Correspondence to: Antoine Abou Rached, MD, MBAIP, Department of Internal Medicine, Gastroenterology Division, Lebanese University, Hadath, Campus, PO Box #3, Hadath, Beirut 2903 1308, Lebanon.
Telephone: +961-5-451100 Fax: +961-5-455131
Received: February 24, 2014
Revised: May 21, 2014
Accepted: June 14, 2014
Published online: October 14, 2014

Gastric sleeve gastrectomy has become a frequent bariatric procedure. Its apparent simplicity hides a number of serious, sometimes fatal, complications. This is more important in the absence of an internationally adopted algorithm for the management of the leaks complicating this operation. The debates exist even regarding the definition of a leak, with several classification systems that can be used to predict the cause of the leak, and also to determine the treatment plan. Causes of leak are classified as mechanical, technical and ischemic causes. After defining the possible causes, authors went into suggesting a number of preventive measures to decrease the leak rate, including gentle handling of tissues, staple line reinforcement, larger bougie size and routine use of methylene blue test per operatively. In our review, we noticed that the most important clinical sign or symptom in patients with gastric leaks are fever and tachycardia, which mandate the use of an abdominal computed tomography, associated with an upper gastrointrstinal series and/or gastroscopy if no leak was detected. After diagnosis, the management of leak depends mainly on the clinical condition of the patient and the onset time of leak. It varies between prompt surgical intervention in unstable patients and conservative management in stable ones in whom leaks present lately. The management options include also endoscopic interventions with closure techniques or more commonly exclusion techniques with an endoprosthesis. The aim of this review was to highlight the causes and thus the prevention modalities and find a standardized algorithm to deal with gastric leaks post sleeve gastrectomy.

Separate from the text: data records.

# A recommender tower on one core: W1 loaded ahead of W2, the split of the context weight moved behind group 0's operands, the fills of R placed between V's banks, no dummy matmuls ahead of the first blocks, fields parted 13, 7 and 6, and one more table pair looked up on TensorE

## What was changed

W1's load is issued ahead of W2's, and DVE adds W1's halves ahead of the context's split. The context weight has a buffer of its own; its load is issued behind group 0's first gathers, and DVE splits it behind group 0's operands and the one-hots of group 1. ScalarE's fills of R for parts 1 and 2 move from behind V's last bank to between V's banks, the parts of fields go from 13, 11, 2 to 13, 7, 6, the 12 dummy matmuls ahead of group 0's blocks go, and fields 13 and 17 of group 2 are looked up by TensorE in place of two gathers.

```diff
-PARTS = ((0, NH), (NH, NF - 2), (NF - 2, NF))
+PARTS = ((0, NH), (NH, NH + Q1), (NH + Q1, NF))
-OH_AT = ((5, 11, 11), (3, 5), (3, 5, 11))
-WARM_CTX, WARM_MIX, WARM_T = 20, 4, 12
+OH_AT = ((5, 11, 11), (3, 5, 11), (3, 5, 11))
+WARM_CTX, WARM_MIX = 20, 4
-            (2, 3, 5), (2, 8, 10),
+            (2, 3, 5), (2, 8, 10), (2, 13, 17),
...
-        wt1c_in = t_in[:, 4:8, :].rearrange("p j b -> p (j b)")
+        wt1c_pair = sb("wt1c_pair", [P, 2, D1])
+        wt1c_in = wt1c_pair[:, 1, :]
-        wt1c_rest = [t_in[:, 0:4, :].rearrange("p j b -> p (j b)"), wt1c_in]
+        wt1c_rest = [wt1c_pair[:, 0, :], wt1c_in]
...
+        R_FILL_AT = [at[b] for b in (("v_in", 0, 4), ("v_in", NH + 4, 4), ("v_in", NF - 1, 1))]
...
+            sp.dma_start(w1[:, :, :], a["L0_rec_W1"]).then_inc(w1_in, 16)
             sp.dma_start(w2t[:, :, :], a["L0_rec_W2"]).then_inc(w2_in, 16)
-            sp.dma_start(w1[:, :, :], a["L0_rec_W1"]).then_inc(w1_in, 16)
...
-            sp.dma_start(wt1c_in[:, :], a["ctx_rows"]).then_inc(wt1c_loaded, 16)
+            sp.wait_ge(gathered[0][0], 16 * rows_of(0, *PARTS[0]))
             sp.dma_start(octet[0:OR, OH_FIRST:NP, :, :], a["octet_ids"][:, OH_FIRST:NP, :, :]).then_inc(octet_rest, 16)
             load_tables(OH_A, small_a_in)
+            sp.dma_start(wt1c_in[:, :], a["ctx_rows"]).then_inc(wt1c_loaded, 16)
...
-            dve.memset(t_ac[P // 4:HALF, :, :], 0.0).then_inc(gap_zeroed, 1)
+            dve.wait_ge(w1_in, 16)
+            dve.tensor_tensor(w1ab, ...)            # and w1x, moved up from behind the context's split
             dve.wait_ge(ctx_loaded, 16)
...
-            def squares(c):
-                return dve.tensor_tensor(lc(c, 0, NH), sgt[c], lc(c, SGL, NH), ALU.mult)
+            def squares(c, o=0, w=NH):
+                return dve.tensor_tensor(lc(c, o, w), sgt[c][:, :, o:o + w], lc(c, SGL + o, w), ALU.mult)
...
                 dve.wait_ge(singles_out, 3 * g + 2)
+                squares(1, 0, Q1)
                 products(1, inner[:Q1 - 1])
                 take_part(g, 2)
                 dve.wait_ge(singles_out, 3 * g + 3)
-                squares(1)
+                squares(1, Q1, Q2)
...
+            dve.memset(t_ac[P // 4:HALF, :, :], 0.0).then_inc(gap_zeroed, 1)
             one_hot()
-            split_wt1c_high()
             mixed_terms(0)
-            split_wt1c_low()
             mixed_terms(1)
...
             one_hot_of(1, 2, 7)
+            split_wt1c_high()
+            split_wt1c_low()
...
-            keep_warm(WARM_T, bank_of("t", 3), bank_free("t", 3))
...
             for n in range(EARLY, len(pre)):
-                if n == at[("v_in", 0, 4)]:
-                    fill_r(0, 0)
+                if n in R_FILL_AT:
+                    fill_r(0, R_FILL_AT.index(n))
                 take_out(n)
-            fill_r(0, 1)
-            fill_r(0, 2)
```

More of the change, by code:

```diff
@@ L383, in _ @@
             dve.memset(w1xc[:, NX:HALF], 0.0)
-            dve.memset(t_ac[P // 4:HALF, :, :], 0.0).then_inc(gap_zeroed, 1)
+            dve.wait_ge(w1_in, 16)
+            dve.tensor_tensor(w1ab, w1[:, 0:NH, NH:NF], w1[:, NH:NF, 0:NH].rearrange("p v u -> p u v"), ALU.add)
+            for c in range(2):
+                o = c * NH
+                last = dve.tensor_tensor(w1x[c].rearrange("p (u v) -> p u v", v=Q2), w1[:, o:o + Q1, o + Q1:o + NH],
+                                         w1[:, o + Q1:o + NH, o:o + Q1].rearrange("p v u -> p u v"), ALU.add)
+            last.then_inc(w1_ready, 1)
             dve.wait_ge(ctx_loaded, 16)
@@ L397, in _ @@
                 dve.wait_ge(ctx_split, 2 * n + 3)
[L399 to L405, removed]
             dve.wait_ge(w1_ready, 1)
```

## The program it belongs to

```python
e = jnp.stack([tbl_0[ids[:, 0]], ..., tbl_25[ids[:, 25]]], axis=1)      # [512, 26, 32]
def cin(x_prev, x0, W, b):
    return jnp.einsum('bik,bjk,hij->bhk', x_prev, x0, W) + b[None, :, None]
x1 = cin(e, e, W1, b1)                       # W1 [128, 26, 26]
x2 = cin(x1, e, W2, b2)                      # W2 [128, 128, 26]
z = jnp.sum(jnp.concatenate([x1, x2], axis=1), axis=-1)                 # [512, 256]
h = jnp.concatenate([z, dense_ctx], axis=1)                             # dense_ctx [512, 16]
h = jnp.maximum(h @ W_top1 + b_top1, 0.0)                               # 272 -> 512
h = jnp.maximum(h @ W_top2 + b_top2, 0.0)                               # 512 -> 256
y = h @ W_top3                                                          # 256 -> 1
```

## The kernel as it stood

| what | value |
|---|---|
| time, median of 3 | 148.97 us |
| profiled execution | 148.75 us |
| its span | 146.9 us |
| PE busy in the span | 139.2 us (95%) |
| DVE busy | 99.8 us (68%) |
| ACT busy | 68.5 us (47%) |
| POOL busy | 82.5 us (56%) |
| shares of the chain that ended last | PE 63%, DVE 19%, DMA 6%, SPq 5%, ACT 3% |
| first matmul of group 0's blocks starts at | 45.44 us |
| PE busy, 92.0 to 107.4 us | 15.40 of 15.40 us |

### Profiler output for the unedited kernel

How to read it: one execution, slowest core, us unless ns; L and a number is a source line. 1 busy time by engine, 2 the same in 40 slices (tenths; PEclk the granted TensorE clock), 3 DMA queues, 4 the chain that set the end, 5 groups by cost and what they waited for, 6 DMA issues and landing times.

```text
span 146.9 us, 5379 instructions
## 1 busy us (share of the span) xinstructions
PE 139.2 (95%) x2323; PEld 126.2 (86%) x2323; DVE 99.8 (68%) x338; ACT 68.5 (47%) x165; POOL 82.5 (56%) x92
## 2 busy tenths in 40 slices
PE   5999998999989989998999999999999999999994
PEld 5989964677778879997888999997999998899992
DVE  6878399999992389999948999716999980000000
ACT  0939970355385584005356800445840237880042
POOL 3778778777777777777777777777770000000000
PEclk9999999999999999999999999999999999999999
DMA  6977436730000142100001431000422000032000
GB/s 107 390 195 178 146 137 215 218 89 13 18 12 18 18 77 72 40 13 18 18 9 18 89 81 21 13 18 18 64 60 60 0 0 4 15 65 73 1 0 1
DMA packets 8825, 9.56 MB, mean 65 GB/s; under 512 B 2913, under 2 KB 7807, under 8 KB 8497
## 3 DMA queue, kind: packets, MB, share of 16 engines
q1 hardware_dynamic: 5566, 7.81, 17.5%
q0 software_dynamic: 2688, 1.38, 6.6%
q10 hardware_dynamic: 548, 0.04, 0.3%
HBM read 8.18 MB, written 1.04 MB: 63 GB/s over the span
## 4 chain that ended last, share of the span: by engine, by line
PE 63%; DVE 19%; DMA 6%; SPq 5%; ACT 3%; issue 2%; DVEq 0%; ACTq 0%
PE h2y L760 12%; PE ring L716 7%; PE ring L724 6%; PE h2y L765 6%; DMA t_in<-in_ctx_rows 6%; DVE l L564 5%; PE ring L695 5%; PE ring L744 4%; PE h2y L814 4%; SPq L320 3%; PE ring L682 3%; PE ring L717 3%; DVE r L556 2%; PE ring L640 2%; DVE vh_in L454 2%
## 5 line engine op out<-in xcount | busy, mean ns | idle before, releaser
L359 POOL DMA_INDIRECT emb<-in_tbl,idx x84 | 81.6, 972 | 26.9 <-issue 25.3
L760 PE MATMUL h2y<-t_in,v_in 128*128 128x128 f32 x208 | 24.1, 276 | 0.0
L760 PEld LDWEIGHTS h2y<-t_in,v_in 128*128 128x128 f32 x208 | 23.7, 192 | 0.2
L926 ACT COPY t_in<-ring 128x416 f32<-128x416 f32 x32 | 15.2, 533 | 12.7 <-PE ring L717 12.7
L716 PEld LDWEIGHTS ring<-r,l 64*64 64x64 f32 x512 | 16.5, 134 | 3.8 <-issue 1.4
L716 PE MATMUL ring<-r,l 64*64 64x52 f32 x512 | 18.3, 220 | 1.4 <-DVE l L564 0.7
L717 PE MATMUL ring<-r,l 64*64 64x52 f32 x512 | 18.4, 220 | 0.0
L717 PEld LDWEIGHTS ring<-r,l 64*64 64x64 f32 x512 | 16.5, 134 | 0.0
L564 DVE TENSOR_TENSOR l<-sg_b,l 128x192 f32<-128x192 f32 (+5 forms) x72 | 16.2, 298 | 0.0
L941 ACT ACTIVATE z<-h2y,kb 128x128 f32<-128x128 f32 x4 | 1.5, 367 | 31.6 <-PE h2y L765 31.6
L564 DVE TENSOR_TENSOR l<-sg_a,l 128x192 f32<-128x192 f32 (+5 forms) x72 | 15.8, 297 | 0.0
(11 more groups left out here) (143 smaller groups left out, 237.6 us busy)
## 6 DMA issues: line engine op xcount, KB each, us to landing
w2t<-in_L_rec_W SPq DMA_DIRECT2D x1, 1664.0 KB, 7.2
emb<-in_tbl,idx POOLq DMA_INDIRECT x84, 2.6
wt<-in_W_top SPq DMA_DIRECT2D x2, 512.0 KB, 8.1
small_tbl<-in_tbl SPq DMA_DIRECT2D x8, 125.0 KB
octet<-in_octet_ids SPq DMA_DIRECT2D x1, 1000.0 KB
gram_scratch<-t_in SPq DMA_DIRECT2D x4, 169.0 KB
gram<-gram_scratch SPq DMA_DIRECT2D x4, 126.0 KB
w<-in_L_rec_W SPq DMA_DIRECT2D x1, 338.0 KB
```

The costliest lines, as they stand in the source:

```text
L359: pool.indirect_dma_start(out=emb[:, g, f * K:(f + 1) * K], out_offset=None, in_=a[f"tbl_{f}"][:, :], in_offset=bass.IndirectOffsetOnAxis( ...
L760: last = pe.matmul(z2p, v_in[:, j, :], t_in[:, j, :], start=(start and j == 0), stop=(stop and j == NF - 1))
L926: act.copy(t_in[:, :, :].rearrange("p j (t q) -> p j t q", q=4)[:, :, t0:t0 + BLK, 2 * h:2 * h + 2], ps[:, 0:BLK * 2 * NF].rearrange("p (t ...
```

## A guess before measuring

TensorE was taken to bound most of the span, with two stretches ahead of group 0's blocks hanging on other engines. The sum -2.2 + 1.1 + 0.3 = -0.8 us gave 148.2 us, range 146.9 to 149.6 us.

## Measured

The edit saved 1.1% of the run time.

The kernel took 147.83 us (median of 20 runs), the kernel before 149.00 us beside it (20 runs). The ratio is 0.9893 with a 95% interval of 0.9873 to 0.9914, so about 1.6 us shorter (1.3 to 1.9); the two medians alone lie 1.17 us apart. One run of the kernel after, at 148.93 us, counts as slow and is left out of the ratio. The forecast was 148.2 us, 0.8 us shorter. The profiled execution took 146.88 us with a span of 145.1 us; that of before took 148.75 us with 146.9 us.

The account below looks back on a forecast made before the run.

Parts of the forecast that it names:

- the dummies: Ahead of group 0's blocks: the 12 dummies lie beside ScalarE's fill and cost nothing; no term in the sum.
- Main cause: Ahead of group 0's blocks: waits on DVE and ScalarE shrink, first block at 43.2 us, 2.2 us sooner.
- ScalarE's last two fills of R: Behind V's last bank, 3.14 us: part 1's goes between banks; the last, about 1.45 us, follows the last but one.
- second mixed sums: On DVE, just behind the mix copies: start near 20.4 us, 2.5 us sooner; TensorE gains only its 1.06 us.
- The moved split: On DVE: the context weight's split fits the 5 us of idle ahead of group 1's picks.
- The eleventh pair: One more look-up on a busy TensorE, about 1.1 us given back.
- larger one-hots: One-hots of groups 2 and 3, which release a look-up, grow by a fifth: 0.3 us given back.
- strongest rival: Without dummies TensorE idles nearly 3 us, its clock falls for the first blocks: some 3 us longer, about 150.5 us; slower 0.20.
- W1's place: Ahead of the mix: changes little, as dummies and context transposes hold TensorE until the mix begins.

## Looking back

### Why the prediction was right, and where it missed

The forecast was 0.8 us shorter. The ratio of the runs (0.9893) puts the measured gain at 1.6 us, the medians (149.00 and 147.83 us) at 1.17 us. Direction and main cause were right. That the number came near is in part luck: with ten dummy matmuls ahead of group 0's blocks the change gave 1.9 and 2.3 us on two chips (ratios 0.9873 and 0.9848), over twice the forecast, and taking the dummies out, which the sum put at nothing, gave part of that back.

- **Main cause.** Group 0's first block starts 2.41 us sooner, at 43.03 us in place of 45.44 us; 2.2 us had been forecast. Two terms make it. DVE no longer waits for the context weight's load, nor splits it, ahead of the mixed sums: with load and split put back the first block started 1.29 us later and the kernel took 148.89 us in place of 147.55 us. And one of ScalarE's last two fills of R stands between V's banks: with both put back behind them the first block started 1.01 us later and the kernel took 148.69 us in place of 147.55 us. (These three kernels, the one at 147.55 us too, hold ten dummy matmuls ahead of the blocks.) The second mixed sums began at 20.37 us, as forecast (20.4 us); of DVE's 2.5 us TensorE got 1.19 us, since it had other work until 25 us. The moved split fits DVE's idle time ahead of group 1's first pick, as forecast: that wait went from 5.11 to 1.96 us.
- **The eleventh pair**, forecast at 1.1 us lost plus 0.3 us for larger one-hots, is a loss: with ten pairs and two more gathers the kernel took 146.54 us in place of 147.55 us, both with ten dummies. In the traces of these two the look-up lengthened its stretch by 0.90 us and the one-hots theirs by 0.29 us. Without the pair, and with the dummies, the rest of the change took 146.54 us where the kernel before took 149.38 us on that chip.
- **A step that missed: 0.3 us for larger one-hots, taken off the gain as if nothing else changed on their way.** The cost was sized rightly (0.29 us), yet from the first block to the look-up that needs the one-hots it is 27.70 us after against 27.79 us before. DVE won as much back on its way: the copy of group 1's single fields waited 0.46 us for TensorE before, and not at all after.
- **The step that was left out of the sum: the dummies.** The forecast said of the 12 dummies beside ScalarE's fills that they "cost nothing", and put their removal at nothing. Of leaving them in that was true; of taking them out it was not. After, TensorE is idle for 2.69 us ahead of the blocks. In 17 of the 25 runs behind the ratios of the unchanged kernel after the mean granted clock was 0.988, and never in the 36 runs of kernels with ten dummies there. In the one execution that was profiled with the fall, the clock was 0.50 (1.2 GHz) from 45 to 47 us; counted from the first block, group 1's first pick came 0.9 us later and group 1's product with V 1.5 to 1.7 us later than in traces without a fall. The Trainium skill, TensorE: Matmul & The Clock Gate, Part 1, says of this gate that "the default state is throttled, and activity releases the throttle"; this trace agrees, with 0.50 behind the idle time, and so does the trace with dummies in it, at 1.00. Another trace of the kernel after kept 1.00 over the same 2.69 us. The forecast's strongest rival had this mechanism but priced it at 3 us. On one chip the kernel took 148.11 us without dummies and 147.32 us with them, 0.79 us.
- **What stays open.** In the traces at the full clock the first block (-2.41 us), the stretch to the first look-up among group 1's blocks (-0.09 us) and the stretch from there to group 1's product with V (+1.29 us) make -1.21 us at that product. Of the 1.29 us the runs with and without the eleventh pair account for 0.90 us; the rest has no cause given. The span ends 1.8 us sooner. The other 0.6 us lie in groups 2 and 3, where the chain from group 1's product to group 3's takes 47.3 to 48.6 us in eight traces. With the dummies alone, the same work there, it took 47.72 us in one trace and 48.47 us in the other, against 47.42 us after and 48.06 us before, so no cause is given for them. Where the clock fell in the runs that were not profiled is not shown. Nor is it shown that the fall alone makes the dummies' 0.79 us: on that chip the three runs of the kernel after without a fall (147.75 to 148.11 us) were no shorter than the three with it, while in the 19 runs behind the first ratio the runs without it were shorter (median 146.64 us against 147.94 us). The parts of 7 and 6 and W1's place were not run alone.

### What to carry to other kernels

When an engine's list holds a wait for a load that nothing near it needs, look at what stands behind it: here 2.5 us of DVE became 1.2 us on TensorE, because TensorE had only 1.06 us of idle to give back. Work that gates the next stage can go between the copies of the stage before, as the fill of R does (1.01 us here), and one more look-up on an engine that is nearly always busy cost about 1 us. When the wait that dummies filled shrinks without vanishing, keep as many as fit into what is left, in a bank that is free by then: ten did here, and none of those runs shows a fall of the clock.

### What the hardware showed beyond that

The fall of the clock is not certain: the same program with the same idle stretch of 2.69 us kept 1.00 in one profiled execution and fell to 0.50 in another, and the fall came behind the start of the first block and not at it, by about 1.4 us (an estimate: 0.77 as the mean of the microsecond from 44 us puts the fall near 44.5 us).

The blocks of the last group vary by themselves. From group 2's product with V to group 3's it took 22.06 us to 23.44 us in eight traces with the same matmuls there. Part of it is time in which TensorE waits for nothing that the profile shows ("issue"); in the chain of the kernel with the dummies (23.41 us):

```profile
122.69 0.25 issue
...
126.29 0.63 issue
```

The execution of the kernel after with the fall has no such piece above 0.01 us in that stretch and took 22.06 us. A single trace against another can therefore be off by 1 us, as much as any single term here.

Keywords: Gastrectomy, Bariatric surgery, Obesity, Anastomotic leak, Gastric fistula, Algorithms, Laparoscopy

Core tip: Gastric leak is one of the most feared complications after a sleeve gastrectomy. Routine oversewing of the staple line decreases the hemorrhagic complications but may not decrease the leak rate. Fever and tachycardia are the two most important clinical factors in the detection of gastric leaks and should never be neglected. The treatment modality should be based on the clinical status of the patient and the timing of the leak. Complete endoscopic approach via natural orifices transluminal endoscopic surgery, diversion using a stent and closure with glue or clips is a reasonable option in selected patients and specialized centers.